Top 10 Games for 2013

05. GTA V

This almost did not make the list - in fact it wasn't on my first draft of the list. But my son happened to come in and glance at the list and remark: 'Wait, how can GTA V not be on your list, you really enjoyed the story in that?'

And he was absolutely spot-on right.

The story in GTA V is special, not due to its plot - the plot is not that special - and not because of issues like originality (was it?) or even depth of play (though there is that in the game).

No, the true stand-out elements for Five come down to the characters who make up the protagonist in the game. Did you see what I did there? Took a plural and changed it to a singular? That warrants a deeper examination...

First if you played through the story mode and did not consciously notice this, don't feel too bad -- if I had not dated three different Psych Majors in University chances are I would not have noticed it either. But I did, and I did, and I want to share it with you because whether you noticed it or not, it probably has a lot to do with how much you enjoyed the game.

The past pattern for games in the GTA series has always been to focus the game play experience (and naturally to focus the game immersion experience) on one single protagonist, and then give them a few supporting characters to fill in the gaps and help keep the story moving and interesting. Which is what they did in Five.

There, I did it again - you are doubtlessly saying to yourself, what is he smoking (and where can I get some?) because GTA V has THREE protagonists in it! Does it? Does it really? I think not.



Will it really shock you, when you think about it, that the characters of Michael, Trevor, and Franklin are not really three fully-formed characters, but are actually three sides to a single character? And that your indulging in various activities causes you to subconsciously seek out the most appropriate character for that activity?

When the subject was money, most players chose Michael, when it was pulling off crazy it was Trevor (who let us be honest here, is not so much crazy as he is willing to indulge the various impulses that the rest of us have a little voice in our head we actually listen to that cautions us about the likely consequences of indulging those urges), and when they chose show-offy moves like racing, gang battles and the like and anything having to do with sports, went with Franklin (no that is NOT a racial thing).

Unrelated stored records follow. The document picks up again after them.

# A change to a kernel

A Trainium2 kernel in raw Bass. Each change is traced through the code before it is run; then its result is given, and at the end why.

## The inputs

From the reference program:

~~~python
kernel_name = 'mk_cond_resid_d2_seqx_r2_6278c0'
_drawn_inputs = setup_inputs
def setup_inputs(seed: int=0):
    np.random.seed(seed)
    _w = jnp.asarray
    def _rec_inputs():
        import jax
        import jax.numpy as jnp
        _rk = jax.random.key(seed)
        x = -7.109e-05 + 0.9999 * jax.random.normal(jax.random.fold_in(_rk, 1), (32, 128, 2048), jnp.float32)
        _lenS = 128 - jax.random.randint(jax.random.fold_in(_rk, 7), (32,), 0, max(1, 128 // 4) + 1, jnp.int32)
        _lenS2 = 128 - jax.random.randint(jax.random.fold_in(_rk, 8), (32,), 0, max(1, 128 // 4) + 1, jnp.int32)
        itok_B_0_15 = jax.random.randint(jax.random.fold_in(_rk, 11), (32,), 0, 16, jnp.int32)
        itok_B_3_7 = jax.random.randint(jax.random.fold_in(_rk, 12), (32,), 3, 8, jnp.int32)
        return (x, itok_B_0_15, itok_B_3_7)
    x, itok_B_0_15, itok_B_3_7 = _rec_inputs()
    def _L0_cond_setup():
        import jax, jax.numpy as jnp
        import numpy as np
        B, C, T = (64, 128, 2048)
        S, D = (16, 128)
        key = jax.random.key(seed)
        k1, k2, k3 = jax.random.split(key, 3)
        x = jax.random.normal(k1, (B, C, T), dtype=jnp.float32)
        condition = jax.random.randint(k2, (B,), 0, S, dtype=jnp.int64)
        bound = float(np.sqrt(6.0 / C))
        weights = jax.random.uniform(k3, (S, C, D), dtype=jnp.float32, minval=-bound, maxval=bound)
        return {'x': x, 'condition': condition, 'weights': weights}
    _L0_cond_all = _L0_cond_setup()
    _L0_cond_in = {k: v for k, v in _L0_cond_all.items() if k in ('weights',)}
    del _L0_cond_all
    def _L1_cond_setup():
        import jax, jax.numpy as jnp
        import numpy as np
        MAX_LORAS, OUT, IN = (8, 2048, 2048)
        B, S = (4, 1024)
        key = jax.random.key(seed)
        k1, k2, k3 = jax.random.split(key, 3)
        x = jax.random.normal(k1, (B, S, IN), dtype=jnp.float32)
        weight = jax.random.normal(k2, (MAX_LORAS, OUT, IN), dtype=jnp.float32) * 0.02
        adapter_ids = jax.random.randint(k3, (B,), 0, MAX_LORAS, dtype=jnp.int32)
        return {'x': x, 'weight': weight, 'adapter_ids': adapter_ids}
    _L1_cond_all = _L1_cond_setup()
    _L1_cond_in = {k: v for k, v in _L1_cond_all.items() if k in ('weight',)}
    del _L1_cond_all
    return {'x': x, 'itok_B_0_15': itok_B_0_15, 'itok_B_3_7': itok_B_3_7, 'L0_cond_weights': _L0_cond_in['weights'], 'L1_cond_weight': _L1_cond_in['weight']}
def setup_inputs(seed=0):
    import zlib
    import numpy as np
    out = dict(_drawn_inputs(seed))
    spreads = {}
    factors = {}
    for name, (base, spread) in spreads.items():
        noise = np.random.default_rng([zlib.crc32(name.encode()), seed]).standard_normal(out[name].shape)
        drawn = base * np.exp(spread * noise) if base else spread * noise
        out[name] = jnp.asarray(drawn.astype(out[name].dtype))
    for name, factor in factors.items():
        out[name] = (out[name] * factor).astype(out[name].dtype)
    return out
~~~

The reason for that is that each of those three characters pretty much represent the Need, Want, and Action elements of a single protagonist for the story in GTA V!

It was largely that gimmick that drew me into the story and kept me there, and certainly that part of the story that made it far more entertaining than it would otherwise have been.



Trevor tops the list, both with his core philosophy which I can only describe as 'do what makes you feel good, and don't feel guilty about it!' The wisdom that he willingly shares with all on how to live your life based upon past lessons? Clearly he made a vow at some point not to repeat past mistakes, but even so, his appreciation for the finer things in life, the true hedonistic aspects, and his willingness to not only live in the moment but to BE in the moment firmly settles just what side of the character HE represents.

Franklin brought the presence of youth and enthusiasm, of being able to live like there is no tomorrow while you know that there IS a tomorrow and you will be there for it! The fact that he was the physical side of the character was obvious in more than simply his fitness in appearance, it was present in his attitude as well. He also happened to be the most manipulated side of the character, with the other two sides getting him to do the things that they wanted him to do for them, and that is totally in-synch with the role that he filled!

Michael was the scheming brain and the side of the shared personality who looked at and then dismissed the consequences, but was fully aware of them and chose to manage them nonetheless! He was more than simply a brain guiding the shared being, he was the emotional side of the character in every respect.

If you must put labels on it, then Michael was the Super Ego, Trevor was the Id, and Franklin the Ego. If you are not familiar with the definitions for these, look them up. I promise you are going to slap your forehead and say, 'Oh yeah! I see it now!'



04. Forza Motorsport 5

When a game ends up surrounded in controversy shortly after it is launched, it must be Battlefield 4, right? Actually that wasn't the only title that managed to get gamers heatedly arguing online, though in the case of Battlefield 4 it was the bugs that made it the topic of conversation. With Forza Motorsport 5 it is the game itself, or more specifically the size of the game itself, that caused tongues to wag.

To be fair the run-up to the release of the next generation of Forza was largely illustrated with fond memories of the previous generations, with their huge car stable and wide selection of tracks causing more than a few -- gamer, fan, and critic alike -- to speculate about subjects like what Germany’s fabled 'Ring would be like under the new graphics engine, and just how wide the selection would be for each of the auto makers? Would Porsche be present this time around as a base car?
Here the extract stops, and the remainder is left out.